● Assigned task: From the entries provided below, copy each line that contains the word "cycle".

________

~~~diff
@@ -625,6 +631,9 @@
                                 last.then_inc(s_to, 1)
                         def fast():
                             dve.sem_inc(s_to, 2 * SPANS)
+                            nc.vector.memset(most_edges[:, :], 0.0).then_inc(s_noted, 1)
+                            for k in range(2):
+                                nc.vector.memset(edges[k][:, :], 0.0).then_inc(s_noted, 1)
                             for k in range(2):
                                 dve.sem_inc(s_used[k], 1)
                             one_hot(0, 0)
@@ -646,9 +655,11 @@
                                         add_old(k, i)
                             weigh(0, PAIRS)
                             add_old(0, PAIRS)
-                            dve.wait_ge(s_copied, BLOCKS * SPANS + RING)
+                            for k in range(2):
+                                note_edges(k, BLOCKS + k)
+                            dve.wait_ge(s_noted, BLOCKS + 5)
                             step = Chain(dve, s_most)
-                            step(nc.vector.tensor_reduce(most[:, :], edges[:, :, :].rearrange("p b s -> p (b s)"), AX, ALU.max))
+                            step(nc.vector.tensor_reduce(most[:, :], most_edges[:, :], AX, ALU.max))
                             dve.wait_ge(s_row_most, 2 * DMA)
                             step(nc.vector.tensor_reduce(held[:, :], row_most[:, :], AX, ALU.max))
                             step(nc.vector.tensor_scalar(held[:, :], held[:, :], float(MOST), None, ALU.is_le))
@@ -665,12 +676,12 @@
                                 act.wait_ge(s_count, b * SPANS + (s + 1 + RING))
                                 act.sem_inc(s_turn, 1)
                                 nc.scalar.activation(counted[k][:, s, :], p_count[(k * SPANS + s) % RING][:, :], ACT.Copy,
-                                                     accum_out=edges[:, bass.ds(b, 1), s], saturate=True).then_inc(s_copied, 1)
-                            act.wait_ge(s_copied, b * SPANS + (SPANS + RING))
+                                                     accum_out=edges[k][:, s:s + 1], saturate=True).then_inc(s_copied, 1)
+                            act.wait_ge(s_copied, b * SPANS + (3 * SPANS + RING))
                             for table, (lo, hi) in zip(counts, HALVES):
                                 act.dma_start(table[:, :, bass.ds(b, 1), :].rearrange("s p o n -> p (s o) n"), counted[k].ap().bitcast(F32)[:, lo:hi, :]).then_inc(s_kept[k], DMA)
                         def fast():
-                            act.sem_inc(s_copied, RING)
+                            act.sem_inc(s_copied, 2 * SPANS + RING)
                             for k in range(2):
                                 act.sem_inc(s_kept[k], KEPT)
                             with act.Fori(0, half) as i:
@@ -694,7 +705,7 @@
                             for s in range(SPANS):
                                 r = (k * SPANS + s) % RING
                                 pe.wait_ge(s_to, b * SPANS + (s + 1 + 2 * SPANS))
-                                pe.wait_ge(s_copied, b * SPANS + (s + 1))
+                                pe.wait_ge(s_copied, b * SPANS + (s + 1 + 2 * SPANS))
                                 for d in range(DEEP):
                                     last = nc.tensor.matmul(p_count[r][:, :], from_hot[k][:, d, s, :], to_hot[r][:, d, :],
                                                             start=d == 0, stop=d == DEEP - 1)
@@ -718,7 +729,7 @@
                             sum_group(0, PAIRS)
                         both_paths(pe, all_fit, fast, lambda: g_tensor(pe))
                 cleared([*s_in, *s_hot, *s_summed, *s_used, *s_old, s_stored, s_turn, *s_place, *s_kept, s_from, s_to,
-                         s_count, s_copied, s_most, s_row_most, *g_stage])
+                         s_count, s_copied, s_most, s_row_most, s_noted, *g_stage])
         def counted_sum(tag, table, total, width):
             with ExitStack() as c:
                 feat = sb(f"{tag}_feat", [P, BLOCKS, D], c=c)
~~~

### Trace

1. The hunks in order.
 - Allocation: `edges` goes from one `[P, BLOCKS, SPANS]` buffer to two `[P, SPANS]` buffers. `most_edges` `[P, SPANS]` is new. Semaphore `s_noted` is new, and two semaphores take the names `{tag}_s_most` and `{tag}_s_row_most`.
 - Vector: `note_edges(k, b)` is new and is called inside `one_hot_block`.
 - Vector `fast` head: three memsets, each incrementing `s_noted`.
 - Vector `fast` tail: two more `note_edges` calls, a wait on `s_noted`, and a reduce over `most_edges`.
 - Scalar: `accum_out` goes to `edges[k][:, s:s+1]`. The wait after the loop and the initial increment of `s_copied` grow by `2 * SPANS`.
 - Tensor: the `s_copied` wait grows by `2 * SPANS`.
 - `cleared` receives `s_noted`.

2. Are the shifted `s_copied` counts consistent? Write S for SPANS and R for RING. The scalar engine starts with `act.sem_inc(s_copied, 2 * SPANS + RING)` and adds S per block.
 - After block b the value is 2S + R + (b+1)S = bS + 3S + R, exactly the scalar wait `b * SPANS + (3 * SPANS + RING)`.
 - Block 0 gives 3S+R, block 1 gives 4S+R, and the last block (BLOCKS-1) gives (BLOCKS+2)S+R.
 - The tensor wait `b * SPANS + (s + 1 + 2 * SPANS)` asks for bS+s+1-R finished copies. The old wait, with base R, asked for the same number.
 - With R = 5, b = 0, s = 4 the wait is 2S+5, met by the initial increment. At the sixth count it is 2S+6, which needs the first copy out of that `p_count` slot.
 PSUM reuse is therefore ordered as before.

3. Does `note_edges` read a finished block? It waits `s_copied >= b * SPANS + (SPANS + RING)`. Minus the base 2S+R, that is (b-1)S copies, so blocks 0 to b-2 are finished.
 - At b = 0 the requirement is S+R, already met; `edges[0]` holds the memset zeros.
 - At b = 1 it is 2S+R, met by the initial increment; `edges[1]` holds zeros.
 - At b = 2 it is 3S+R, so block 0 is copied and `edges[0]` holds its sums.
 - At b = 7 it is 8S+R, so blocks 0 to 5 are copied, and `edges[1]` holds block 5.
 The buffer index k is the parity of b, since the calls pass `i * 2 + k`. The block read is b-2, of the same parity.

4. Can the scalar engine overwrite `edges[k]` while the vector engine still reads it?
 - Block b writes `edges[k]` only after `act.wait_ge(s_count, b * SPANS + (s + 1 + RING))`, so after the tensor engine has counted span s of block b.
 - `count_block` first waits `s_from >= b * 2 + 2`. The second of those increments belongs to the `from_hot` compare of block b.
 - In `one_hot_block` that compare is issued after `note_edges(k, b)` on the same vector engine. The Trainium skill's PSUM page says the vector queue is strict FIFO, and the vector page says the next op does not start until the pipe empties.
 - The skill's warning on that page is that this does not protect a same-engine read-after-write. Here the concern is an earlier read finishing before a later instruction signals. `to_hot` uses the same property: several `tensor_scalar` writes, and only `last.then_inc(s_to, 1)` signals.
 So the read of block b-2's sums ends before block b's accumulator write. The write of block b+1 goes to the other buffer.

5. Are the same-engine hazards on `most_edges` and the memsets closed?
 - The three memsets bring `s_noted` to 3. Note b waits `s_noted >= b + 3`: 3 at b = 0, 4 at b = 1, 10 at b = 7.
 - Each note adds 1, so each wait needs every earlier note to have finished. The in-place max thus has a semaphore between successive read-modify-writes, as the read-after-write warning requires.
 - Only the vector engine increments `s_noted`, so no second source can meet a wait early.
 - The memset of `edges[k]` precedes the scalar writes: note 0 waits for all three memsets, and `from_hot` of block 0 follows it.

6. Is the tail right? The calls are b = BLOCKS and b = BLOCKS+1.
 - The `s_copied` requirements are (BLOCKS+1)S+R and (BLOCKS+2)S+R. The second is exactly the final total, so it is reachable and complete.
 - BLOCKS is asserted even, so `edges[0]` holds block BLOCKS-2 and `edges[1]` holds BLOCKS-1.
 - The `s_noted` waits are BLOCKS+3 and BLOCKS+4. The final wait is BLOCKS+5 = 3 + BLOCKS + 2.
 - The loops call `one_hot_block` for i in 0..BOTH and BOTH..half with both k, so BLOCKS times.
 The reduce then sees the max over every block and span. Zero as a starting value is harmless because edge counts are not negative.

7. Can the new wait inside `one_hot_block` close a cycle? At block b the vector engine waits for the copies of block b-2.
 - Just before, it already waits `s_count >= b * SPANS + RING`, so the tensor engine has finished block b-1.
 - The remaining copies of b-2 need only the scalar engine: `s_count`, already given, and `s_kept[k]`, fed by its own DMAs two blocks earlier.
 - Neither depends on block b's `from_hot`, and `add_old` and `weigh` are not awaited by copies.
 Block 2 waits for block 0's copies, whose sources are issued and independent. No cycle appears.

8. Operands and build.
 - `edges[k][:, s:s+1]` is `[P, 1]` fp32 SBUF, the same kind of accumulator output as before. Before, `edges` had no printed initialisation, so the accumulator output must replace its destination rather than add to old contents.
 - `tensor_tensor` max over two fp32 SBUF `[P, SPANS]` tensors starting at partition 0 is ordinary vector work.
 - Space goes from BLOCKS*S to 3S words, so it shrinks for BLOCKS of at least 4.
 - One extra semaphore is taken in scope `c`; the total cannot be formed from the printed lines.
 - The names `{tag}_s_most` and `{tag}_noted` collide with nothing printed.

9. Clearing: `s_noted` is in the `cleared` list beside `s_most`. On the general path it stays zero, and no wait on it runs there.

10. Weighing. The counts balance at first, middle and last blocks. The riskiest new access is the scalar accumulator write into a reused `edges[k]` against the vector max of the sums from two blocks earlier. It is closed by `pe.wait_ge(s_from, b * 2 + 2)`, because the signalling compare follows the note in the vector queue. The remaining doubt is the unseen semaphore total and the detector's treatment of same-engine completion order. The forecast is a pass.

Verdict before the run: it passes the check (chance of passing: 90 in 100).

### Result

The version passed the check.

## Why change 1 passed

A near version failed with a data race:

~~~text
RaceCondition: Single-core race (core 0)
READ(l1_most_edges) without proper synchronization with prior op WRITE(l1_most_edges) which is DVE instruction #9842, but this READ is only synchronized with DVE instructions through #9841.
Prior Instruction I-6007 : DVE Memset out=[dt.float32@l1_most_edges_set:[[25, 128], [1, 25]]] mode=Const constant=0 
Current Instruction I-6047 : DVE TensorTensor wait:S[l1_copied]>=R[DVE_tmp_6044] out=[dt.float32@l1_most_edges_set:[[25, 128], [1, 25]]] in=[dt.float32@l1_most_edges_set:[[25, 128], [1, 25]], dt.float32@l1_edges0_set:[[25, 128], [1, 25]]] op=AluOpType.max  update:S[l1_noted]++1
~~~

________

● Output below:
7. Can the new wait inside `one_hot_block` close a cycle? At block b the vector engine waits for the copies of block b-2.
 Block 2 waits for block 0's copies, whose sources are issued and independent. No cycle appears.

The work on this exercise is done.